Se tutto era stato spazzato via, non lo era stata la cultura dell’Iraq, e in particolare non lo erano stati i manoscritti, i tomi, i libri antichi custoditi a Mosul. Perché il vescovo Moussa li aveva messi in salvo, quanti più poteva e quanto più poteva.

“Un uomo senza cultura è un uomo morto”, amava dire. E così, quando all’arrivo delle milizie dello Stato Islamico la gente lasciò Mosul portando via solo quello che poteva, soprattutto generi di prima necessità e denaro, lui riempì due furgoncini con circa 1300 manoscritti databili tra il XIV e il XIX secolo, e li aveva portati in una località segreta, passando tre checkpoints senza problemi. Purtroppo, la biblioteca con 50 mila libri moderni era stata lasciata indietro a Bakhdida, città poi presa dal sedicente Stato Ilsamico.  

Erano manoscritti antichi su cui il padre domenicano lavorava da decenni, archiviandoli e digitalizzandoli. Un compito cui ha coinvolto la popolazione, in ogni modo che poteva, perché “se vedevo qualcuno con le mani libere – ha raccontato – gli mettevo in braccio un tomo, chiedendogli di restituirmelo una volta raggiunta Erbil”. Ad Erbil, la capitale del Kurdistan, sono arrivati moltissimi rifugiati, ed lì che si sono concentrati gli sforzi per accoglierli.

Il vescovo Moussa ha 63 anni ed è nato a Mosul.
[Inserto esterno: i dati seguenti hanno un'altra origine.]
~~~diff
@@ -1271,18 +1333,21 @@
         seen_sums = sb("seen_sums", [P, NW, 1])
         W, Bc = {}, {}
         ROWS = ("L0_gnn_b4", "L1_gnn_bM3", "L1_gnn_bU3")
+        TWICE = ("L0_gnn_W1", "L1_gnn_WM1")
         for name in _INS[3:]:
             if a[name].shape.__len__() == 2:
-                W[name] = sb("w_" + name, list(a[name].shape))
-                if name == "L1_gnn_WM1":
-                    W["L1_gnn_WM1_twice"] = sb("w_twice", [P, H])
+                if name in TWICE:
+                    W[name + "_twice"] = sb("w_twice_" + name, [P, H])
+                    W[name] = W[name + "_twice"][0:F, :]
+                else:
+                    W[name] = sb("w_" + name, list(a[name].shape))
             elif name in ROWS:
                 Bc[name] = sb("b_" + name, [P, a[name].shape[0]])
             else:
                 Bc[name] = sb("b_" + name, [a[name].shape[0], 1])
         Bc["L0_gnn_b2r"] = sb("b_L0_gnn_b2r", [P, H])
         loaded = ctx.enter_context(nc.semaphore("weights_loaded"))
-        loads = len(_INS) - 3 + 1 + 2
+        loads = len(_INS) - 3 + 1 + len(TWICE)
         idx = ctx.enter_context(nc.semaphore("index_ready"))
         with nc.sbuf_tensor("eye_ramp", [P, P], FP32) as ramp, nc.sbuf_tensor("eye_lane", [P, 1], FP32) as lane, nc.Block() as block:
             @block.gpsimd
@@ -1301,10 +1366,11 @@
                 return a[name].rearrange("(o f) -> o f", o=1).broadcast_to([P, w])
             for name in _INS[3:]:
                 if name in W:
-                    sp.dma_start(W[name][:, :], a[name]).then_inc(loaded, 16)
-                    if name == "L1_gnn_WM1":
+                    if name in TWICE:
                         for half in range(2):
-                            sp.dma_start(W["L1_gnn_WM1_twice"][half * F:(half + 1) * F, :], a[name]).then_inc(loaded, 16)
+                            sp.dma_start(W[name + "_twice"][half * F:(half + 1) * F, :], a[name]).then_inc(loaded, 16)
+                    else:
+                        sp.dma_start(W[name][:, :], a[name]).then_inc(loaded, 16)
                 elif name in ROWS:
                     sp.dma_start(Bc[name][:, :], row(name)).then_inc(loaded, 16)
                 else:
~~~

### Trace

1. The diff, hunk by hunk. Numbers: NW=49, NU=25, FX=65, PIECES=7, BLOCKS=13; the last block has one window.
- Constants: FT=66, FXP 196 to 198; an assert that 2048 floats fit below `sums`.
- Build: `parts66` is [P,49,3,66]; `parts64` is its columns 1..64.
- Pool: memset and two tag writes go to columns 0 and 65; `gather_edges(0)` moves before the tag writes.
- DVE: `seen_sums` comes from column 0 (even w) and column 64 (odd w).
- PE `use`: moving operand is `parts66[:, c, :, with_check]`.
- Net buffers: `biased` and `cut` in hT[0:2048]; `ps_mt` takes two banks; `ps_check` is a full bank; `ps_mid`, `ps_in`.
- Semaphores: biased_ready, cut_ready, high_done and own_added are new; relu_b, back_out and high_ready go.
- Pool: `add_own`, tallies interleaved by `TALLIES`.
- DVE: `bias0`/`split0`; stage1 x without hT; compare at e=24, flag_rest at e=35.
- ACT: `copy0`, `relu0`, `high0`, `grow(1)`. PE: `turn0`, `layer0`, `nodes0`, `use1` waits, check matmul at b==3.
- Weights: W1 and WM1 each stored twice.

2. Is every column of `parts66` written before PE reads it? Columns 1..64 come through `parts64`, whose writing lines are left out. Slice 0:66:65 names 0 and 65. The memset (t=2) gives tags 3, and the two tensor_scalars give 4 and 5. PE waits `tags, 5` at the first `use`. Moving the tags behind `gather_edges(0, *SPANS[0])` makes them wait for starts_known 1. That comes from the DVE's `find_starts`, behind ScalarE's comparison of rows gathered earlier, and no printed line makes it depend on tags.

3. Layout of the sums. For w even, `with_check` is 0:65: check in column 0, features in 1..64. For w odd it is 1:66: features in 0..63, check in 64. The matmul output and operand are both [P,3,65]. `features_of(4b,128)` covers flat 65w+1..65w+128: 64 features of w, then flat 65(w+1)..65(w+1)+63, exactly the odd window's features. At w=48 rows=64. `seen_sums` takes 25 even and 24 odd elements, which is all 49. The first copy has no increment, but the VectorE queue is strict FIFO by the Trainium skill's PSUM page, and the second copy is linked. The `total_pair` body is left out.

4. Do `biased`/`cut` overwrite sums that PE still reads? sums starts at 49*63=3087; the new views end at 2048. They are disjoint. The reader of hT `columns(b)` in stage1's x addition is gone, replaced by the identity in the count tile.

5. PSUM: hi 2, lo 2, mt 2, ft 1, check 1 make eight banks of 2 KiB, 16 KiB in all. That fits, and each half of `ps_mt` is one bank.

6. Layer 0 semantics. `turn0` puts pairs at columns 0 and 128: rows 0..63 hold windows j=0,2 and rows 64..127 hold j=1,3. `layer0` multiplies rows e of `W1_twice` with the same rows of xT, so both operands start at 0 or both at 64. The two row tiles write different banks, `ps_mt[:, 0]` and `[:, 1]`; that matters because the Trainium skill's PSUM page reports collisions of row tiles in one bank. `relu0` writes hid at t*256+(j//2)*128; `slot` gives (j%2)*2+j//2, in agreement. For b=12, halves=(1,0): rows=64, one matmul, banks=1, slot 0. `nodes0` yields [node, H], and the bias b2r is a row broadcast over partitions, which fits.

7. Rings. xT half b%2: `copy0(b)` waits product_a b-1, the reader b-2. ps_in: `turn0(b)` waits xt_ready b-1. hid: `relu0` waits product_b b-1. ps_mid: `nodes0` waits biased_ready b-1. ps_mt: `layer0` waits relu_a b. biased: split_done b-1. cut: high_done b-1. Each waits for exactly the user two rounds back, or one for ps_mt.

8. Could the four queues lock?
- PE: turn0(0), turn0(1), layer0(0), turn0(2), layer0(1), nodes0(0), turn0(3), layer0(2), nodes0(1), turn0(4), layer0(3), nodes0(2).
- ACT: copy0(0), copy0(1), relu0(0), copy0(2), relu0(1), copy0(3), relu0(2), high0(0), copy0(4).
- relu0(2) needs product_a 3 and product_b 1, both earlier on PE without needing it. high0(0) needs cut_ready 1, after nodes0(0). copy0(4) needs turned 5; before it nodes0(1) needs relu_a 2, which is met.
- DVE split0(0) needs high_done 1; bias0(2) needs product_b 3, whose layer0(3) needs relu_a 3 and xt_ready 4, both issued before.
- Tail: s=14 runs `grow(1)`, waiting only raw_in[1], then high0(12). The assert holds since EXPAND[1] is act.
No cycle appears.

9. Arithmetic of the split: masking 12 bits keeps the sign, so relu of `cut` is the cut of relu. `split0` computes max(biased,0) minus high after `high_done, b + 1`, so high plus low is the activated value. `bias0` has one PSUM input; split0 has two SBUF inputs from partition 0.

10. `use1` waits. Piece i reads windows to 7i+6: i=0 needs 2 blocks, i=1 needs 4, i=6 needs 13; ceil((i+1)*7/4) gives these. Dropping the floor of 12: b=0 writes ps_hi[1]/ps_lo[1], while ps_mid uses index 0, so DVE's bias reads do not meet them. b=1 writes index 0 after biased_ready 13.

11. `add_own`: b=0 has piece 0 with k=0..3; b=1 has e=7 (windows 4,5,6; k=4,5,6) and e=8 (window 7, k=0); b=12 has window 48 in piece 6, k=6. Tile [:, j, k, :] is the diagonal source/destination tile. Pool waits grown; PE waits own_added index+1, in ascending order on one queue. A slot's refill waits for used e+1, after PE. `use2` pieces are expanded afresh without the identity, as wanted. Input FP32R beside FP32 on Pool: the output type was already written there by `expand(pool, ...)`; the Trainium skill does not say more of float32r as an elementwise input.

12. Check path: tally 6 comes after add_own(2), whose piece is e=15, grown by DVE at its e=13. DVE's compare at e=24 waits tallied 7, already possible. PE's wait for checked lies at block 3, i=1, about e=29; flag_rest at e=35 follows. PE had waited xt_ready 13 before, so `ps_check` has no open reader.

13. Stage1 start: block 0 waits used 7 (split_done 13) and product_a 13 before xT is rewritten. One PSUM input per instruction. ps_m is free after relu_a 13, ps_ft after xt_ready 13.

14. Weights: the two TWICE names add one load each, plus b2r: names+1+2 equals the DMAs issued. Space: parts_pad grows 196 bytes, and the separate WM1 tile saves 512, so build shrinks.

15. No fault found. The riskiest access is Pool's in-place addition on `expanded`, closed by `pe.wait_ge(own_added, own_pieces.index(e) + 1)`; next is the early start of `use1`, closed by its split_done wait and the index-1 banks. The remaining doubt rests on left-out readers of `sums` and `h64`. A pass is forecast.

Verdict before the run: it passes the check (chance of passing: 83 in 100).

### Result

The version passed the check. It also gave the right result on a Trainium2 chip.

Ha lavorato nell’industria petrolifera, poi ha deciso di diventare sacerdote, e ha studiato in seminario in Francia, dove è stato ordinato nel 1987. Quindi è tornato al suo paese natale, e lì ha fondato l’Oriental Manuscript Digital Center per preservare la cultura cristiana del suo Paese.

Il centro ha avuto sede a Mosul, poi, a partire dal 2008 con le prime insurrezioni islamiste, è stato spostato a Qaraqosh, e quindi, due settimane prima dell’invasione dei jihadisti dell’ISIS, ad Erbil. Gli archivi contano 850 manoscritti antichi in aramaico, arabo e altre lingue e circa 50 mila volumi.

Il ritorno del vescovo Moussa a Mosul rinnova anche la presenza dei domenicani nella città. Si attesta la presenza di figli di San Domenico a Mosul dal 1750, ed è da allora che avevano raccolto migliaia di manoscritti antichi.

Il mandato che è stato dato al nuovo vescovo di Mosul dal Cardinale Sako è quello di insistere su “riconciliazione e fiducia fra la gente della città, perduta a causa delle violenze dell’ISIS e dell’ideologia fondamentaista”.

A Mosul e nella Piana di Ninive sono tornate 16 mila famiglie. A Erbil, Dohuk e Sulymanyah restano ancora 4 mila nuclei famigliari di rifugiati. Ma si può dire che la vita sia definitivamente tornata a Mosul.